Witnesses for next Wednesday’s committee hearing will include Miah Cerrillo, a fourth-grader at Robb Elementary; Felix Rubio and Kimberly Rubio, 10-year-old daughter Alexandria “Lexi” Rubio was murdered at Robb Elementary; Zeneta Everhart, whose son Zaire Goodman was injured in Buffalo; and Dr. Roy Guerrero, a pediatrician from Uvalde. Buffalo Police Commissioner Joseph Gramaglia will also testify.
The announcement of the Washington hearing came on the same day that a Texas state lawmaker set up a committee to “conduct an examination of the circumstances” surrounding Uvalde’s shooting.
“The fact that we still don’t have an accurate picture of exactly what happened in Uvalde is outrageous,” Texas House Speaker Dade Phelan said in a statement Friday.

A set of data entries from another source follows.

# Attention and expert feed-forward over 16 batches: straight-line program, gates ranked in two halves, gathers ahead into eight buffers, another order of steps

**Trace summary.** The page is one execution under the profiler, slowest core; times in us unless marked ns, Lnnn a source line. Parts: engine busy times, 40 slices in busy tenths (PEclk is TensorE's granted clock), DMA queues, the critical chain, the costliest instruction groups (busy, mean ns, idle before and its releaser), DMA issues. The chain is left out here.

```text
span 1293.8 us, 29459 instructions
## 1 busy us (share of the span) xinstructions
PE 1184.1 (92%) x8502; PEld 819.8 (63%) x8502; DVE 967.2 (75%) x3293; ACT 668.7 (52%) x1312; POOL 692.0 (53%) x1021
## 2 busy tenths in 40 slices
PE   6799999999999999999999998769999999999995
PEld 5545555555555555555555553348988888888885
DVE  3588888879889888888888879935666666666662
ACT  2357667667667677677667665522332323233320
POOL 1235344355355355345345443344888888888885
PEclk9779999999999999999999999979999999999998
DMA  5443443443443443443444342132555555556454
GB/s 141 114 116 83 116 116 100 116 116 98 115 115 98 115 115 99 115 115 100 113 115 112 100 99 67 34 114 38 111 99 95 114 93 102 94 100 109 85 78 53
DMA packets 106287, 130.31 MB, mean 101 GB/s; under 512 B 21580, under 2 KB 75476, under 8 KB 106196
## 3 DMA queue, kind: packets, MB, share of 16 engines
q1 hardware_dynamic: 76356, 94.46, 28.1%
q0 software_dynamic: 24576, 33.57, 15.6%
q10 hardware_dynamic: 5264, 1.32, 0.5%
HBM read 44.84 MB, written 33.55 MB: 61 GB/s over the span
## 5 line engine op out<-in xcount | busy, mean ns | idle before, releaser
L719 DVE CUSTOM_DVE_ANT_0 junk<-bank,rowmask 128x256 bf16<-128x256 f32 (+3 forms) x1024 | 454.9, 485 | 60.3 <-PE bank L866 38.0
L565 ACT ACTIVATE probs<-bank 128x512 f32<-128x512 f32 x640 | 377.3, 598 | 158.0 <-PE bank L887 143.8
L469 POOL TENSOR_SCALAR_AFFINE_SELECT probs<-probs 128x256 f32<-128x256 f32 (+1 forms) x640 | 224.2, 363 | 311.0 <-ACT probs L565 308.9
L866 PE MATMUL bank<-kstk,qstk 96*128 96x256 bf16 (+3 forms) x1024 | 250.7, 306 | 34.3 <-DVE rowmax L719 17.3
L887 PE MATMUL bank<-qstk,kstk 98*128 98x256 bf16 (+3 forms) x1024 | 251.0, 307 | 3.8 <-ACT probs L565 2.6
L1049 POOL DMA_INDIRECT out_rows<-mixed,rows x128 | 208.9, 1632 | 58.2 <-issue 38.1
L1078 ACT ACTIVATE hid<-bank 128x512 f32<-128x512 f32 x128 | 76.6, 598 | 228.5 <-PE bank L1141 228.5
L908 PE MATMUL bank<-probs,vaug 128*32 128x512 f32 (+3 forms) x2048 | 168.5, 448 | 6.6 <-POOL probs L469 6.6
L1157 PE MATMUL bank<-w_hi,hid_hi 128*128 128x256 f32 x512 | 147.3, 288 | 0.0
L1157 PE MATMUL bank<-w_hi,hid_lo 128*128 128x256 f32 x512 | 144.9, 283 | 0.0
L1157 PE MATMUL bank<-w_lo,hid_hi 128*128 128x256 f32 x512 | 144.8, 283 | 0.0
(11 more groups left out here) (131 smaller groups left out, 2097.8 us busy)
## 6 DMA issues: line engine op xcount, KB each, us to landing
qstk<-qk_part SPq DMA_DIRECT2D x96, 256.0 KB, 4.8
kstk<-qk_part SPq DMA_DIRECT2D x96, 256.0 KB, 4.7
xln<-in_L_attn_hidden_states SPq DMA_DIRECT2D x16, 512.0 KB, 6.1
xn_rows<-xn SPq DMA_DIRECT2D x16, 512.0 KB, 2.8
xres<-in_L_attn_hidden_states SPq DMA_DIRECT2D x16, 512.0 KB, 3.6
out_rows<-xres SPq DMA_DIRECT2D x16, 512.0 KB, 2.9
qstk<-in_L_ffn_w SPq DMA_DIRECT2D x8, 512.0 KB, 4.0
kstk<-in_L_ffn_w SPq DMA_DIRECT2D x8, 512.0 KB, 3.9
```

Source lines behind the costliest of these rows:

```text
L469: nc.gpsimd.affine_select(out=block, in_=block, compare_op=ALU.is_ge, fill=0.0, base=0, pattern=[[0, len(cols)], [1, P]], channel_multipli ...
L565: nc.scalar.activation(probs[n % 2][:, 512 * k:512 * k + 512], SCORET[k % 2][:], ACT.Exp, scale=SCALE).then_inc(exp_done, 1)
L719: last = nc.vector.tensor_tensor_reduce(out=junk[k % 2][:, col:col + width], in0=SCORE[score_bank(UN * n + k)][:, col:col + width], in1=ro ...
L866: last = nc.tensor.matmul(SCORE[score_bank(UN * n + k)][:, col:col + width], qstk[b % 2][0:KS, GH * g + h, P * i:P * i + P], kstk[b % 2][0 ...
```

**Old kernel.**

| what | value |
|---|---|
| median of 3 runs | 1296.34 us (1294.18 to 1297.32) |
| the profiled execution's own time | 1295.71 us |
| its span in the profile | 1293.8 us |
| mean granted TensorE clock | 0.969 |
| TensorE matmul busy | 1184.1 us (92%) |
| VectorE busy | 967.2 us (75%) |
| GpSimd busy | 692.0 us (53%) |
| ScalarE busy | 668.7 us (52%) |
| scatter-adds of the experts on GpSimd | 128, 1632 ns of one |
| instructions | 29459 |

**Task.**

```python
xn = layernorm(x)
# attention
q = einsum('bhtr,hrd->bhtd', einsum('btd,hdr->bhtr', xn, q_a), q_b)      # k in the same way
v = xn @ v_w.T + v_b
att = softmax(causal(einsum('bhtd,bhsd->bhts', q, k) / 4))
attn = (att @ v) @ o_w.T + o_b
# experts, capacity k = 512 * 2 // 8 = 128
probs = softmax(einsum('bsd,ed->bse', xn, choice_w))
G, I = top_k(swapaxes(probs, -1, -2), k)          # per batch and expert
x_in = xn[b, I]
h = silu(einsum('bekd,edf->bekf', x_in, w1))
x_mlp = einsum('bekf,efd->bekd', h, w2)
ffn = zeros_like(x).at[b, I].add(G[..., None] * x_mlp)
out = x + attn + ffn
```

Texas Rep. Dustin Burrows, a Republican, Joe Moody, a Democrat, and Texas Supreme Court Retired Judge Eva Guzman, a Republican, have been appointed to the committee.

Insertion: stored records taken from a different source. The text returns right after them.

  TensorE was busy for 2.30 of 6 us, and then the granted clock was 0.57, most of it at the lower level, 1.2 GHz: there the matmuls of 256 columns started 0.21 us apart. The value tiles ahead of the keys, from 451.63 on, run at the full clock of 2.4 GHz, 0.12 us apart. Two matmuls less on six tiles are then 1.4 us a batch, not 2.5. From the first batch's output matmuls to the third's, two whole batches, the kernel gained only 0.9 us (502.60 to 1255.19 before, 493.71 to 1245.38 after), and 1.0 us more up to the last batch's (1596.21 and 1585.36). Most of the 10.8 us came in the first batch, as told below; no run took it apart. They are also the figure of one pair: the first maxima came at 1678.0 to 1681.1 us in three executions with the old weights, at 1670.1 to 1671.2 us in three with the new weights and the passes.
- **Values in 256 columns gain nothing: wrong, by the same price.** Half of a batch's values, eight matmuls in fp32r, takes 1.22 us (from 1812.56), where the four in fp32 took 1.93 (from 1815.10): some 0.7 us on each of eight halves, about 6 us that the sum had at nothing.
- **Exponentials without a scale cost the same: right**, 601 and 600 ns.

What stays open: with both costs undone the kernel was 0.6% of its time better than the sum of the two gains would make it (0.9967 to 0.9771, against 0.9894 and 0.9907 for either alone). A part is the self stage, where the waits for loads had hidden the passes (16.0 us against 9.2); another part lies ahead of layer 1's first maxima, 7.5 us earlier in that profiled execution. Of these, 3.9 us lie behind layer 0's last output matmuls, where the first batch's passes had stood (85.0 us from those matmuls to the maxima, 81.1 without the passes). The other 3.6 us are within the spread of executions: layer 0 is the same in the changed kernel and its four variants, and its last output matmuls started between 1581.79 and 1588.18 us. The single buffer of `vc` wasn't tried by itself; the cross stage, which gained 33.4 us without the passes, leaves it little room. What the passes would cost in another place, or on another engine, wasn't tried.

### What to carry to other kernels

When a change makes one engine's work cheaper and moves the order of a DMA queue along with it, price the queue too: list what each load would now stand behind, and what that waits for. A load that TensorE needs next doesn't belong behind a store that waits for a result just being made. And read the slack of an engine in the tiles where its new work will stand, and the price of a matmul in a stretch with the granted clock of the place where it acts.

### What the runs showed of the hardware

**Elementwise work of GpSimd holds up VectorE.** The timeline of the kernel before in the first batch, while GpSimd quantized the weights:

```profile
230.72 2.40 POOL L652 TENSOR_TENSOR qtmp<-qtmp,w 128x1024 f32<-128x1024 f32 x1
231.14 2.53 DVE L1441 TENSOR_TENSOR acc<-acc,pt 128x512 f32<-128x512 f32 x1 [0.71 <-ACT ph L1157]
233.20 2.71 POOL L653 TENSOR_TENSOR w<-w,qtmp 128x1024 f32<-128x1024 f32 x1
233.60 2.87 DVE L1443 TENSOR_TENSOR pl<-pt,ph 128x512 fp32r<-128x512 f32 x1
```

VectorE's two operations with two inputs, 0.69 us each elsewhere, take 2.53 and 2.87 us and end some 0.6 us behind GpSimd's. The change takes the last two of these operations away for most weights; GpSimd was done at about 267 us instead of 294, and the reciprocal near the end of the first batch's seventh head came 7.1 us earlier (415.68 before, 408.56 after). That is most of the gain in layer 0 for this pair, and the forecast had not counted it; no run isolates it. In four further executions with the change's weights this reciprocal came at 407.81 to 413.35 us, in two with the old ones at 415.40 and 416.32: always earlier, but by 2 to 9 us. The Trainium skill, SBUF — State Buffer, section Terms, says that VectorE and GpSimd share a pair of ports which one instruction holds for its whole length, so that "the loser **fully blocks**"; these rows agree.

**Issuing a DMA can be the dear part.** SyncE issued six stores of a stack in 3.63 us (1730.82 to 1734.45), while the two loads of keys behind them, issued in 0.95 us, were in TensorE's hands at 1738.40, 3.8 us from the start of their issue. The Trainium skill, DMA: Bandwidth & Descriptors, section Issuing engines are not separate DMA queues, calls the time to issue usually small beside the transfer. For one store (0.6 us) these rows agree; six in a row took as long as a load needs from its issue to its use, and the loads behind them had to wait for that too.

Flowers have been laid at a monument at Robb Elementary School in Uvalde, Texas. (AP)
The state senator is asking for more answers
Investigators from local, state and federal agencies say they are working to determine more about the circumstances behind the Uvalde shooting.
Search orders have been issued for the mobile phone, vehicle and home of his grandparents in the shooter, according to court records obtained by CNN.
The order gives investigators the authority to make a forensic discharge from the mobile phone – which was next to his body – in search of a motive.
However, criticism continues as to whether the authorities responded quickly enough to neutralize the gunman, as well as the lack of transparency of …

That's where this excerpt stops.